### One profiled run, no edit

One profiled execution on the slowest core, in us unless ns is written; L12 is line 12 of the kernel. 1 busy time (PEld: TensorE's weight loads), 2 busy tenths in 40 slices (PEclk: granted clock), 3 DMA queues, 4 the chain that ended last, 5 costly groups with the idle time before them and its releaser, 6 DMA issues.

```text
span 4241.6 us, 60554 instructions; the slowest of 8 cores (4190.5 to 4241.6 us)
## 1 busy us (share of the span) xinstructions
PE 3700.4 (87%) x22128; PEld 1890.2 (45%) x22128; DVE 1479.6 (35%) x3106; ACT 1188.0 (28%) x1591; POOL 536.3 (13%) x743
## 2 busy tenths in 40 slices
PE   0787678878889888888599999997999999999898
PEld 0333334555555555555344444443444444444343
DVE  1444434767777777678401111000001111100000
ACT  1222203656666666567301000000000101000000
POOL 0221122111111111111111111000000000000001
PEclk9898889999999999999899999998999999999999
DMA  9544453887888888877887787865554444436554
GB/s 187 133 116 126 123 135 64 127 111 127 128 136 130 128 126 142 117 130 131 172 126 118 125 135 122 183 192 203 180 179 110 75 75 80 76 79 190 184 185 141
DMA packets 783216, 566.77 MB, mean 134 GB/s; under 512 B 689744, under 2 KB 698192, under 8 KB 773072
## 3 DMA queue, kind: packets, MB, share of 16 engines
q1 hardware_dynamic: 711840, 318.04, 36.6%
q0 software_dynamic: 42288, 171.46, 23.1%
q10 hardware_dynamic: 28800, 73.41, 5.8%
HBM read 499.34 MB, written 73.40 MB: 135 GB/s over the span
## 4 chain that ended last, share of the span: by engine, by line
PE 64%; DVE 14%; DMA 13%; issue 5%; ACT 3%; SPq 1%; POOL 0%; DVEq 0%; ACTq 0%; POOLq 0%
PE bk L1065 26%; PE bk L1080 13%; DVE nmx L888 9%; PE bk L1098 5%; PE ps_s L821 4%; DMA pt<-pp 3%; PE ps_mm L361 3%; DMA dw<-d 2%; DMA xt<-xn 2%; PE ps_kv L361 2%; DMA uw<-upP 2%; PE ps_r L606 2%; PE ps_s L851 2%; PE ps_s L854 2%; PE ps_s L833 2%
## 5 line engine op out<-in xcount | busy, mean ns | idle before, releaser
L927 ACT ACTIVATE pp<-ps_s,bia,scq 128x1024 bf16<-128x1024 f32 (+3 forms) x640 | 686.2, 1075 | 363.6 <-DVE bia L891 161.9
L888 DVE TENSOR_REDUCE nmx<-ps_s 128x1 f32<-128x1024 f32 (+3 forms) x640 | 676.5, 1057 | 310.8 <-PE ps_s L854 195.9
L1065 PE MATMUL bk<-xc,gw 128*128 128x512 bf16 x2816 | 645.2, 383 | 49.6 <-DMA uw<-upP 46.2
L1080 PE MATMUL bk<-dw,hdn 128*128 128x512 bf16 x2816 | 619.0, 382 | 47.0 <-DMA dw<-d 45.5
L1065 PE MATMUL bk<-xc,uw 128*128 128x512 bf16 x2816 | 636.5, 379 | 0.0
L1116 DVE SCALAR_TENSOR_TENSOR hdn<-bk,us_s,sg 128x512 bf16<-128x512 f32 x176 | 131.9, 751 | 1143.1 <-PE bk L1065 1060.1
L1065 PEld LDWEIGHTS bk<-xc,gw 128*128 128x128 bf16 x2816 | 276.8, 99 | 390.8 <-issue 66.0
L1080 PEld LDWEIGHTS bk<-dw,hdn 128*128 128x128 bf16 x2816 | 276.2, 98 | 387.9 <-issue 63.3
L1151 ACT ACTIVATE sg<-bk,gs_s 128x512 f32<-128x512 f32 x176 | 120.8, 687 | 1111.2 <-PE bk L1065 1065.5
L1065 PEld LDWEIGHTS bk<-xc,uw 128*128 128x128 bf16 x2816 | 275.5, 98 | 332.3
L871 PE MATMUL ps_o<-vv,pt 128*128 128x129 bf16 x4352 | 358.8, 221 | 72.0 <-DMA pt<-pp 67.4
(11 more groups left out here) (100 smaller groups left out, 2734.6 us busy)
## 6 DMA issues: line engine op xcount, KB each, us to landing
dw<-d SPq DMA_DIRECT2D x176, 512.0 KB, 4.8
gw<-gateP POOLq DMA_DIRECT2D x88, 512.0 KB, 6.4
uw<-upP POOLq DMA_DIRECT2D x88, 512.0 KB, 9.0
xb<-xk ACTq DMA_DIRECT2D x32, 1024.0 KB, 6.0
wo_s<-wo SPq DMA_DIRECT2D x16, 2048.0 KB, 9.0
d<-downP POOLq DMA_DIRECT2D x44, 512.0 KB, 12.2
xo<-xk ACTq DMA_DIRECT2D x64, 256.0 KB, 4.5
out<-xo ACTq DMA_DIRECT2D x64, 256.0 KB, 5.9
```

----------

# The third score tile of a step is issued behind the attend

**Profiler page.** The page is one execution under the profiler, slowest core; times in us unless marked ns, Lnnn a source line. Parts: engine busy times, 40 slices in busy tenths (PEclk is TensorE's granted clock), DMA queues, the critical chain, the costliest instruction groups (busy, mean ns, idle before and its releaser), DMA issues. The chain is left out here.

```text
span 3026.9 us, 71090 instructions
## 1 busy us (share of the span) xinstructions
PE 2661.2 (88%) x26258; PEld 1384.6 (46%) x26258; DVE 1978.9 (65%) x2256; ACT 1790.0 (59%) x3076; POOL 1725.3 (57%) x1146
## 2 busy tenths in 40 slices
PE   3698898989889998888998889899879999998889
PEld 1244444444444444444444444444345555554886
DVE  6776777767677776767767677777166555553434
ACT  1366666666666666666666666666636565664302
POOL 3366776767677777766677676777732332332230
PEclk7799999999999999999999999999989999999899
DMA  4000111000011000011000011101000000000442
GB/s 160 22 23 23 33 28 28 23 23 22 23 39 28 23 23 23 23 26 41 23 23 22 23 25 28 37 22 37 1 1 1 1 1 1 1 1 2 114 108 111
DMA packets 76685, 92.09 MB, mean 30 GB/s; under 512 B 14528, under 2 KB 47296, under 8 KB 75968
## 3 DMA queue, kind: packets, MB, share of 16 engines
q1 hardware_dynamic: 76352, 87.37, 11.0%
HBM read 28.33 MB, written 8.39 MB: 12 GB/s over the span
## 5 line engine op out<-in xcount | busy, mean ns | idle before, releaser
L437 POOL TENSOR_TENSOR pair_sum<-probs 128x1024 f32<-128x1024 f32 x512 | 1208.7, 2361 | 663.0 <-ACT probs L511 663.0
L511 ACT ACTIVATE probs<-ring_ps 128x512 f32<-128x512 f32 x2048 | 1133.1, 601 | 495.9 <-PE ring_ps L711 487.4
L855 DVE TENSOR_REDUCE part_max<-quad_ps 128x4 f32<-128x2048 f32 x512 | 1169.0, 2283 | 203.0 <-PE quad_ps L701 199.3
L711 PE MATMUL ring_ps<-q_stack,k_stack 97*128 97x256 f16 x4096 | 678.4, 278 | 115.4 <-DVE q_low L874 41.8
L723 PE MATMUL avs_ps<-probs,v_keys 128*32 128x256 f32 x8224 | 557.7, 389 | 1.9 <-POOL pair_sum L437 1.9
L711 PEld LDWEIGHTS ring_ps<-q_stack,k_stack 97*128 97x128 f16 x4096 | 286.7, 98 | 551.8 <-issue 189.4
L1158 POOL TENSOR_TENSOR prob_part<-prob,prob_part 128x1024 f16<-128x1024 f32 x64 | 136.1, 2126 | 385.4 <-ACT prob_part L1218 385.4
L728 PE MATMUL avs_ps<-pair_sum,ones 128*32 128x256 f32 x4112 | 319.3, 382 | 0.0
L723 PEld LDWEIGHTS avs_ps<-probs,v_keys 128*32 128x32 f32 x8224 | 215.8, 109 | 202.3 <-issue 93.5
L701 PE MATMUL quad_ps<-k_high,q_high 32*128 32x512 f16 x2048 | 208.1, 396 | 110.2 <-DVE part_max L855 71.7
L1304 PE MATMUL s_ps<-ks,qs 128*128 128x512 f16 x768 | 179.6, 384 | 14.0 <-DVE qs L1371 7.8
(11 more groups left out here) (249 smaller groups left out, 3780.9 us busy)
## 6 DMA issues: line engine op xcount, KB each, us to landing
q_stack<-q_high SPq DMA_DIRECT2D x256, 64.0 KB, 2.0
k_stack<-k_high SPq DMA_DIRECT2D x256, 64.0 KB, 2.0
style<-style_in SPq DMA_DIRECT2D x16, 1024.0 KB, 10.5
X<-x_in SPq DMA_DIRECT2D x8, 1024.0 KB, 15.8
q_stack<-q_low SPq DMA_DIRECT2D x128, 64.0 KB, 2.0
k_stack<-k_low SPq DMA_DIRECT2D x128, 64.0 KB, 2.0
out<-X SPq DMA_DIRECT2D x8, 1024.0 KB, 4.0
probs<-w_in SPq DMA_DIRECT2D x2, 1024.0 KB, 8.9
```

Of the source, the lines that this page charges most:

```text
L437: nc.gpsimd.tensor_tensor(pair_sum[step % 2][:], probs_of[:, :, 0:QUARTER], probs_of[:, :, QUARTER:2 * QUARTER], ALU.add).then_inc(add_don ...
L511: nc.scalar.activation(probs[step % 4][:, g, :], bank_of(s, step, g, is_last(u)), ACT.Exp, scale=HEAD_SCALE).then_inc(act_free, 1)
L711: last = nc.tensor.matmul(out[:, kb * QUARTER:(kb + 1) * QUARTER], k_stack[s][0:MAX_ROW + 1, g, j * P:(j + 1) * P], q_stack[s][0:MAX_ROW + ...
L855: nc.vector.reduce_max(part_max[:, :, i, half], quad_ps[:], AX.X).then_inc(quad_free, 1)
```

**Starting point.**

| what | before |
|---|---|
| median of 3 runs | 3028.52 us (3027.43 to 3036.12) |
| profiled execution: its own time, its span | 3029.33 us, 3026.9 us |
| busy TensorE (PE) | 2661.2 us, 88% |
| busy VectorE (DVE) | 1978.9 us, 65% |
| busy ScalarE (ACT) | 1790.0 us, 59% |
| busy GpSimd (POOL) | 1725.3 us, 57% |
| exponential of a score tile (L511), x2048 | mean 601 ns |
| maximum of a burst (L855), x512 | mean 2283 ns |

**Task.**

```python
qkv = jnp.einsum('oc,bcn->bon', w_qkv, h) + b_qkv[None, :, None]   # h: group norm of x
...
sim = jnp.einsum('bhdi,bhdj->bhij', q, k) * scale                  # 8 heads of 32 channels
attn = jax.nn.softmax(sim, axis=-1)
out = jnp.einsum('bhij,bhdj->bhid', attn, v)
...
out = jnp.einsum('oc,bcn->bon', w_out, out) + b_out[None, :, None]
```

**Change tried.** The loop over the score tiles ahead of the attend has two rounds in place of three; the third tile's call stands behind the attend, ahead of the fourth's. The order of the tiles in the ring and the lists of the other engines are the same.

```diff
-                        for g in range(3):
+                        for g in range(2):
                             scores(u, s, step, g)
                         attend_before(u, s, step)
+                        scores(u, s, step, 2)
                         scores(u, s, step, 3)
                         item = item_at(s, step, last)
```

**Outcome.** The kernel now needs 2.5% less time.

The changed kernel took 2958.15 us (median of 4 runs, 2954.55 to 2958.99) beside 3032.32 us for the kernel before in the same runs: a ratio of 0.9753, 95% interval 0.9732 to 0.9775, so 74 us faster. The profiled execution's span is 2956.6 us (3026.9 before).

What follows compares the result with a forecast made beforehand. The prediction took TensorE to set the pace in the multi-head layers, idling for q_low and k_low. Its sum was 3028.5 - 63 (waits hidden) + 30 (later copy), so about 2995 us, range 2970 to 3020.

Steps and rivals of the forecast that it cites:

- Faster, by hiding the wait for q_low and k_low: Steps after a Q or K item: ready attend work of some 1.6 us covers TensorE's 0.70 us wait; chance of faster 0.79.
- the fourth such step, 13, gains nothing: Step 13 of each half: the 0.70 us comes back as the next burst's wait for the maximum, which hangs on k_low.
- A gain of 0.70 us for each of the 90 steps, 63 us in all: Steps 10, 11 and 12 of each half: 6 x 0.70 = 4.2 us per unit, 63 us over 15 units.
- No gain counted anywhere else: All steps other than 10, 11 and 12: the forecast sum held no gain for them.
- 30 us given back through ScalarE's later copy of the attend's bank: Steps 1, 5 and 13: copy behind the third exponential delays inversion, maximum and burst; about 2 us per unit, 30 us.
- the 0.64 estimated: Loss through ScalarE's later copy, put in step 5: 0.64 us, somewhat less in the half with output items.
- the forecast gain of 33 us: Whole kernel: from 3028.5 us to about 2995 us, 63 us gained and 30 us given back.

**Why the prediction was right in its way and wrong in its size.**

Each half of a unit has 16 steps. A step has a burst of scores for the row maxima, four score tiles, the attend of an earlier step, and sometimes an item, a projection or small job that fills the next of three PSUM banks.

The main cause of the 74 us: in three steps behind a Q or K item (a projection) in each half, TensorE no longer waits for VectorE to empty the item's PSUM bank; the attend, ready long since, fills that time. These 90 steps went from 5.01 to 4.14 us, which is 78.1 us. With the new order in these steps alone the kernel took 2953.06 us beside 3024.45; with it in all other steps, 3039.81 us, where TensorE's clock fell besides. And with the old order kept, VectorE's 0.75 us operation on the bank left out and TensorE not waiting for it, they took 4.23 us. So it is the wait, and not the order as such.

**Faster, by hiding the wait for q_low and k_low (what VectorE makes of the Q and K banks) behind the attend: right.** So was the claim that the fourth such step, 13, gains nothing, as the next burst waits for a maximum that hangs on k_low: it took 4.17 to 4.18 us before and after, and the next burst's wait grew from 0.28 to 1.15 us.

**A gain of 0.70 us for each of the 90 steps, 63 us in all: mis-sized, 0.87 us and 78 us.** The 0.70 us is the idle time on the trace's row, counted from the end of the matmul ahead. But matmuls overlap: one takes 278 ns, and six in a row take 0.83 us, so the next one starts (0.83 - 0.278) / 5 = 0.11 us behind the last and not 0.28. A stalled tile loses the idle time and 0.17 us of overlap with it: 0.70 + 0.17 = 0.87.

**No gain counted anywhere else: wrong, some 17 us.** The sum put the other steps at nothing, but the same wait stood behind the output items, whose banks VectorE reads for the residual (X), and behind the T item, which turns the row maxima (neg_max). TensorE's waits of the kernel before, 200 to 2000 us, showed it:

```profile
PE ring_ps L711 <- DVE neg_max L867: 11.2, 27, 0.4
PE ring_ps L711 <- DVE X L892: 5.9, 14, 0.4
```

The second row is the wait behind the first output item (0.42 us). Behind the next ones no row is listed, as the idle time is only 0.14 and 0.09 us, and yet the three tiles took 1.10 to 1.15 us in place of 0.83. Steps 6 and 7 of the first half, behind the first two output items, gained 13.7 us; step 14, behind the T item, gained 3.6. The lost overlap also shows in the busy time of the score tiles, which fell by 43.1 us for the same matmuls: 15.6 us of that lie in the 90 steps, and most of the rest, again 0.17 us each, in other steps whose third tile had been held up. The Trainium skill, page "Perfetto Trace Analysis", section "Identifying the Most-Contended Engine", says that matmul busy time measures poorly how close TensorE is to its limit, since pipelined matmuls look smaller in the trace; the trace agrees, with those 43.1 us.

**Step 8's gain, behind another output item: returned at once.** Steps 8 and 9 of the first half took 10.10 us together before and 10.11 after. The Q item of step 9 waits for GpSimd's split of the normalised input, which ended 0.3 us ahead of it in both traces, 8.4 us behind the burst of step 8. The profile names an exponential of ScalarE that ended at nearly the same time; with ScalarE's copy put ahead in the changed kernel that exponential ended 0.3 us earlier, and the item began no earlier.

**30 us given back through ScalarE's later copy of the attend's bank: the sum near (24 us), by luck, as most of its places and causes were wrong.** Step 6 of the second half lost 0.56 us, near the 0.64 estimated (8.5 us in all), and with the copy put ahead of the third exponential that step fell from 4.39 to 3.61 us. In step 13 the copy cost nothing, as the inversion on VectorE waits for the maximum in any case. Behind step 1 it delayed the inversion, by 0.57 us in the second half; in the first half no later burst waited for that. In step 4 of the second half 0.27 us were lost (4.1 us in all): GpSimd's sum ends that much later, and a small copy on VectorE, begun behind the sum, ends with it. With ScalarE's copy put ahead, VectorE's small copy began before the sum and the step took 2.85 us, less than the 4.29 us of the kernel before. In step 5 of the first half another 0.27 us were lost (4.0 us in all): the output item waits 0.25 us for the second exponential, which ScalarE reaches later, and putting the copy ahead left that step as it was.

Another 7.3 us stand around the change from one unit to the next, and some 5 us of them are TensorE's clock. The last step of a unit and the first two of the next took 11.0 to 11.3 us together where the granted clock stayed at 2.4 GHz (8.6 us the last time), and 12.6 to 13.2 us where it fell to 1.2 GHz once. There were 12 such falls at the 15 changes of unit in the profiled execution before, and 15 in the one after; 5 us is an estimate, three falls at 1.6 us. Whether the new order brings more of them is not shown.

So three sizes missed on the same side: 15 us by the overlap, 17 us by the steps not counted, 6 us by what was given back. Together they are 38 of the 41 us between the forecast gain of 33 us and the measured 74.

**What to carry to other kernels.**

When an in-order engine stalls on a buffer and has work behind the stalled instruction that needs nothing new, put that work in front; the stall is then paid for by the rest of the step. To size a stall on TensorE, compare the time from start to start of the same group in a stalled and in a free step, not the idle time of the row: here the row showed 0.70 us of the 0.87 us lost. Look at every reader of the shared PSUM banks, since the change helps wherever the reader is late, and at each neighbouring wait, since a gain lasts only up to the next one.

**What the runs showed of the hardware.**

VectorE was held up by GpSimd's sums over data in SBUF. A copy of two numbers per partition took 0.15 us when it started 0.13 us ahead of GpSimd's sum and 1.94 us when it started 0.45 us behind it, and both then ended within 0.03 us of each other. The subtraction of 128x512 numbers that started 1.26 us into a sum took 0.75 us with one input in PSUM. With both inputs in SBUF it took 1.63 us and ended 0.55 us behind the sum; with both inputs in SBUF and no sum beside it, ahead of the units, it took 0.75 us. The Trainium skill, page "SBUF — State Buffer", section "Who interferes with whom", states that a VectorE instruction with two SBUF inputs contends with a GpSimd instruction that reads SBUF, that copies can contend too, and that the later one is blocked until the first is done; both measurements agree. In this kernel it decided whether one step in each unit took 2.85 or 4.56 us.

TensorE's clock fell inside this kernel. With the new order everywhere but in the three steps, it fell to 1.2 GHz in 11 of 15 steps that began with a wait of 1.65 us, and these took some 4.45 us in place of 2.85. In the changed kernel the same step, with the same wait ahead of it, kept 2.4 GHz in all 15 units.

----------

> _ACTION ITEM_:
Going through the data above, state how many lines include the word "more"; only that number is needed.

> _YOUR RESPONSE_:
3